Facing European antitrust scrutiny, Microsoft has made it easier to virtualize its software on non-Microsoft cloud infrastructure—just so long as that infrastructure isn’t owned by notable competitors Amazon, Google, or Alibaba.
The conflict, months in the making, is striking for a company that has largely avoided the antitrust scrutiny of its rivals, and eagerly sought to distance itself from the anti-competitive complaints and government actions that beset Microsoft in the late 1990s.
Microsoft outlined the changes that would take effect on October 1 in a blog post. Nicole Dezen, chief partner officer, wrote that Microsoft “believes in the value of the partner ecosystem” and changed outsourcing and hosting terms that “will benefit partners and customers globally.”
New licensing terms would make it easier for Microsoft’s enterprise customers to bring Microsoft software to non-Microsoft infrastructure and scale the cost and size of theirs or their customer’s Microsoft systems on their own hardware, according to Dezen’s post.
But Microsoft wants to be clear about something: Its Services Provider Licensing Agreement (SPLA) was meant for customers that are offering hosting “from their own data centers,” not buying Microsoft licenses to “host on others’ data centers.” To “strengthen the hoster ecosystem,” Dezen writes, Microsoft will remove the ability to outsource to Alibaba, Amazon Web Services, Google, Microsoft’s Azure cloud, or anybody using those companies as part of their hosting.
Amazon and Google have weighed in, and they do not believe Microsoft is showing its newer, less anti-competitive side.
“Microsoft is now doubling down on the same harmful practices by implementing even more restrictions in an unfair attempt to limit the competition it faces—rather than listening to its customers and restoring fair software licensing in the cloud for everyone,” an Amazon spokesperson told Reuters.
Marcus Jadotte, vice president for government affairs and policy at Google Cloud, tweeted“The promise of the cloud is flexible, elastic computing without contractual lock-ins.” Customers should have the freedom to move and choose what’s best for them, “rather than what works for Microsoft,” Jadotte wrote.
Microsoft describes its upcoming license changes as coming “in response to partner feedback,” neglecting to mention the licensing changes it made earlier that drew EU antitrust scrutiny. Changes to Microsoft’s licensing terms in October 2019 raised the price of running Microsoft services on non-Microsoft “hyperscale” infrastructure. Microsoft’s Azure provider was included in the higher-price list, but customers would often receive a separate discount that offset much of the increase.
ZDNet’s Mary Jo Foley notes that many customers didn’t notice the price hikes until their licenses came up for renewal, many of them this year.

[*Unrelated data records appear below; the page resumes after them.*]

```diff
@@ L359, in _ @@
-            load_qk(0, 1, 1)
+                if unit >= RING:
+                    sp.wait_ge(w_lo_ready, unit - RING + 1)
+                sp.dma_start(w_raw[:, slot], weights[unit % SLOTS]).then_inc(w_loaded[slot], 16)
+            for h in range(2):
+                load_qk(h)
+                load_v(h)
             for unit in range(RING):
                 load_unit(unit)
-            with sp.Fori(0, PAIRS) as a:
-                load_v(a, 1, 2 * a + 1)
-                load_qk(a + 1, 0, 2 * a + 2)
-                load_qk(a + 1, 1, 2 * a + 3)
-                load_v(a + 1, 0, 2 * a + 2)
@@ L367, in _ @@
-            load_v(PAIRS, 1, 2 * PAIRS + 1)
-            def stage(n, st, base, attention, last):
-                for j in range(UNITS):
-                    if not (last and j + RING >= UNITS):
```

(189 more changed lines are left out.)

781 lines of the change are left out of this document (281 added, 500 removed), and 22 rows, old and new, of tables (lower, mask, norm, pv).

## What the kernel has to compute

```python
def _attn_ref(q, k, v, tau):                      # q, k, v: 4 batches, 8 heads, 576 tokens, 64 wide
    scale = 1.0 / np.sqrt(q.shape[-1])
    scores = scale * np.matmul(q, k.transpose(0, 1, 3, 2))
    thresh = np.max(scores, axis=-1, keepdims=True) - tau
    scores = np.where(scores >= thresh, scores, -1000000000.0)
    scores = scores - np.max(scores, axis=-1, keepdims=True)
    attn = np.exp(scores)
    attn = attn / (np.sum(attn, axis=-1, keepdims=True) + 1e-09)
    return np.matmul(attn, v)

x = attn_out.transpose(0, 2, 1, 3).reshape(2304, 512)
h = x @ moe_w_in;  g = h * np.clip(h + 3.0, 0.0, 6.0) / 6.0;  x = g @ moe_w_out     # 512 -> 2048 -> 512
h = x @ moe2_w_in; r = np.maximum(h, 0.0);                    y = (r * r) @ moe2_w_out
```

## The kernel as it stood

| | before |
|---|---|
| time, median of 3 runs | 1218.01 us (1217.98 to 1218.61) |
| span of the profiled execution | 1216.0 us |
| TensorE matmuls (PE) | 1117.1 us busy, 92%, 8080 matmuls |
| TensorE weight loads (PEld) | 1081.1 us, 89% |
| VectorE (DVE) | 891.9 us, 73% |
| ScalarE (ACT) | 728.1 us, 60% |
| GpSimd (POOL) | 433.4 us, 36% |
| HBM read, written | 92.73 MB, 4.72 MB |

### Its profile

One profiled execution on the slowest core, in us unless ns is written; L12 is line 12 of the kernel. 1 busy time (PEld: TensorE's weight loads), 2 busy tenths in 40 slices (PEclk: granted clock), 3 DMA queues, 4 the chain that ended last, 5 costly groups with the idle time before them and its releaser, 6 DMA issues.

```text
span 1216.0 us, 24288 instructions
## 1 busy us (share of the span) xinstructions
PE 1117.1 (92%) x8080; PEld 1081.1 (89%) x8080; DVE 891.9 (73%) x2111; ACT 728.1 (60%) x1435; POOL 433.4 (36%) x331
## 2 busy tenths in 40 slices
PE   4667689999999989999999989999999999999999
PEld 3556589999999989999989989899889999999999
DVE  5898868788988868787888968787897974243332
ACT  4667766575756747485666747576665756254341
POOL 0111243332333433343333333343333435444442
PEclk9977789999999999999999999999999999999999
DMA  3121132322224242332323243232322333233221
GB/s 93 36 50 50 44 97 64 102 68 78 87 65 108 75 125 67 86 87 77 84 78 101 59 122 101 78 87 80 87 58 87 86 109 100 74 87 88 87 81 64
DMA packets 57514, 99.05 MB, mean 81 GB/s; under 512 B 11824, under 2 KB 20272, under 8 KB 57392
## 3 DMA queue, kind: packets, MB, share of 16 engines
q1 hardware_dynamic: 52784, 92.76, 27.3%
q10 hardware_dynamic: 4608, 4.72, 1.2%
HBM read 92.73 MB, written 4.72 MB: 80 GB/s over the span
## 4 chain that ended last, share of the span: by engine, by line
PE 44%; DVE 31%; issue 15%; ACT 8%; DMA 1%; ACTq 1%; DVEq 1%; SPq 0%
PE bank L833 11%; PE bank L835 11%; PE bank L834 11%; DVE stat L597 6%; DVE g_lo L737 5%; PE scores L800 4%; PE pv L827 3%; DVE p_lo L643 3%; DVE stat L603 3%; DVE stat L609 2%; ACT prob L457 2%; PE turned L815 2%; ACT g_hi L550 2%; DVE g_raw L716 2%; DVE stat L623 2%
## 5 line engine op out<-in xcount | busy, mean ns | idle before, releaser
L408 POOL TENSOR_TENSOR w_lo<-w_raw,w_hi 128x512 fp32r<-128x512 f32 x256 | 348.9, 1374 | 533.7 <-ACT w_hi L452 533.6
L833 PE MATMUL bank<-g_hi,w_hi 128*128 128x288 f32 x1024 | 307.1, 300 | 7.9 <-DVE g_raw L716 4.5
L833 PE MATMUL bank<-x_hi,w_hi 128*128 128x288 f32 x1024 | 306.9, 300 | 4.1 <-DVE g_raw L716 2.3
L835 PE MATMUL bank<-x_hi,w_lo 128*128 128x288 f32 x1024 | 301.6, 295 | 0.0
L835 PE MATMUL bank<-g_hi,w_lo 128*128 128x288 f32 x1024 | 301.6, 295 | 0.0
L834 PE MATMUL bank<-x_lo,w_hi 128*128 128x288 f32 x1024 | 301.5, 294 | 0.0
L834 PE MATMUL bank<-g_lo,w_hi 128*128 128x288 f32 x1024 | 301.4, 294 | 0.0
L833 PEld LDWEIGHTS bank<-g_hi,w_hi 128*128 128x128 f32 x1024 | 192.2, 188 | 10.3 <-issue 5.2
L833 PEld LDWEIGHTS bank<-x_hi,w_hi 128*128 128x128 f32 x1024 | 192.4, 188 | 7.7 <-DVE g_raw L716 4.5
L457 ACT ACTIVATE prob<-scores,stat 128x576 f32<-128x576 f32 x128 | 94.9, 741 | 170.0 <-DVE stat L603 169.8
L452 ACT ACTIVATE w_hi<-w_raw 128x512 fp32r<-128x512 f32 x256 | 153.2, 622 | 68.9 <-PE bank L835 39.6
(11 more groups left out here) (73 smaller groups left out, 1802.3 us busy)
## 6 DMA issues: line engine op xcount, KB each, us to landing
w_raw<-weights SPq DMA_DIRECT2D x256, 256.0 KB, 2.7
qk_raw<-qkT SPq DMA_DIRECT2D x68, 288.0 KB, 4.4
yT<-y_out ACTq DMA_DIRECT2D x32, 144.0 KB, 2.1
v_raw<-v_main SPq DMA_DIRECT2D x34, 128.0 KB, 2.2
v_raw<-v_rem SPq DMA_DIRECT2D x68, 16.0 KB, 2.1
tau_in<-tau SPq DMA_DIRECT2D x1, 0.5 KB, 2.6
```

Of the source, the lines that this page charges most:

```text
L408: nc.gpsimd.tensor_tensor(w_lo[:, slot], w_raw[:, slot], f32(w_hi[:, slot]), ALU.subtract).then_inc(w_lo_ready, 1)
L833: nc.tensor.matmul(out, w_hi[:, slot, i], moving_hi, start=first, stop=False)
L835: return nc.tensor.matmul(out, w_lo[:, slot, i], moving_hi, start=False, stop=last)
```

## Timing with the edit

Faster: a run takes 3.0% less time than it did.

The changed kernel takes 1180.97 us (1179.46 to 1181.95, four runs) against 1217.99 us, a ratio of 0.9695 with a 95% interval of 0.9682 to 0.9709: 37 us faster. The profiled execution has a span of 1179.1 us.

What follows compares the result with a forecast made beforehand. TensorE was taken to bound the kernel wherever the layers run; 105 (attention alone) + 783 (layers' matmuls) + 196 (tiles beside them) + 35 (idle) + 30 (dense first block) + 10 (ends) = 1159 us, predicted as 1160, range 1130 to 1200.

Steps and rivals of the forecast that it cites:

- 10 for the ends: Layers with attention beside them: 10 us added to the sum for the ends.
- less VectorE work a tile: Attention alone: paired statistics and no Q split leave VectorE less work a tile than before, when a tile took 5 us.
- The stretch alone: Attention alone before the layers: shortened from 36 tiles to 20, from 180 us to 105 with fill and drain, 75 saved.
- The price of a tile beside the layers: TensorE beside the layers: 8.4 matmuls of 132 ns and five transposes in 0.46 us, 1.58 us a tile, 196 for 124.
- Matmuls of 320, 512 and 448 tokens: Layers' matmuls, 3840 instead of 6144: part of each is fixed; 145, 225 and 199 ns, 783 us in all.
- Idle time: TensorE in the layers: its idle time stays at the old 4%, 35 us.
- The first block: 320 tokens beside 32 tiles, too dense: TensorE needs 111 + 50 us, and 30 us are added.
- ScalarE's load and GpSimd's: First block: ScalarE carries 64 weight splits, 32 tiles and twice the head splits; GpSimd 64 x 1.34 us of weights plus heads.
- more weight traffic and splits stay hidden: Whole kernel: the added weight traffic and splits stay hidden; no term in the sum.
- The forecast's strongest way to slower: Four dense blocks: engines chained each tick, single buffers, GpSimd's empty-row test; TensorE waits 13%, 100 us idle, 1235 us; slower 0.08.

Responding to EU inquiries in May, Microsoft President Brad Smith wrote on Microsoft’s EU Policy Blog that “while not all of these claims are valid, some of them are, and we’ll absolutely make changes soon to address them.” The changes Smith outlined were aimed at “European Cloud Providers,” such as OVHcloud, which had contacted the EU regarding Microsoft’s licensing. In other words, small to mid-size providers, not the other companies Microsoft competes with for 65 percent of the global cloud.
The European Commission continues its inquiry into Microsoft’s business practices. CISPE, a European cloud provider group, which includes Amazon as one of its members, told Bloomberg in a statement this week that Microsoft’s new system “not only fails to show any progress in addressing Microsoft’s anti-competitivee behavior but may add new dependencies that further lock in customers and arbitrarily exclude cloud infrastructure providers.”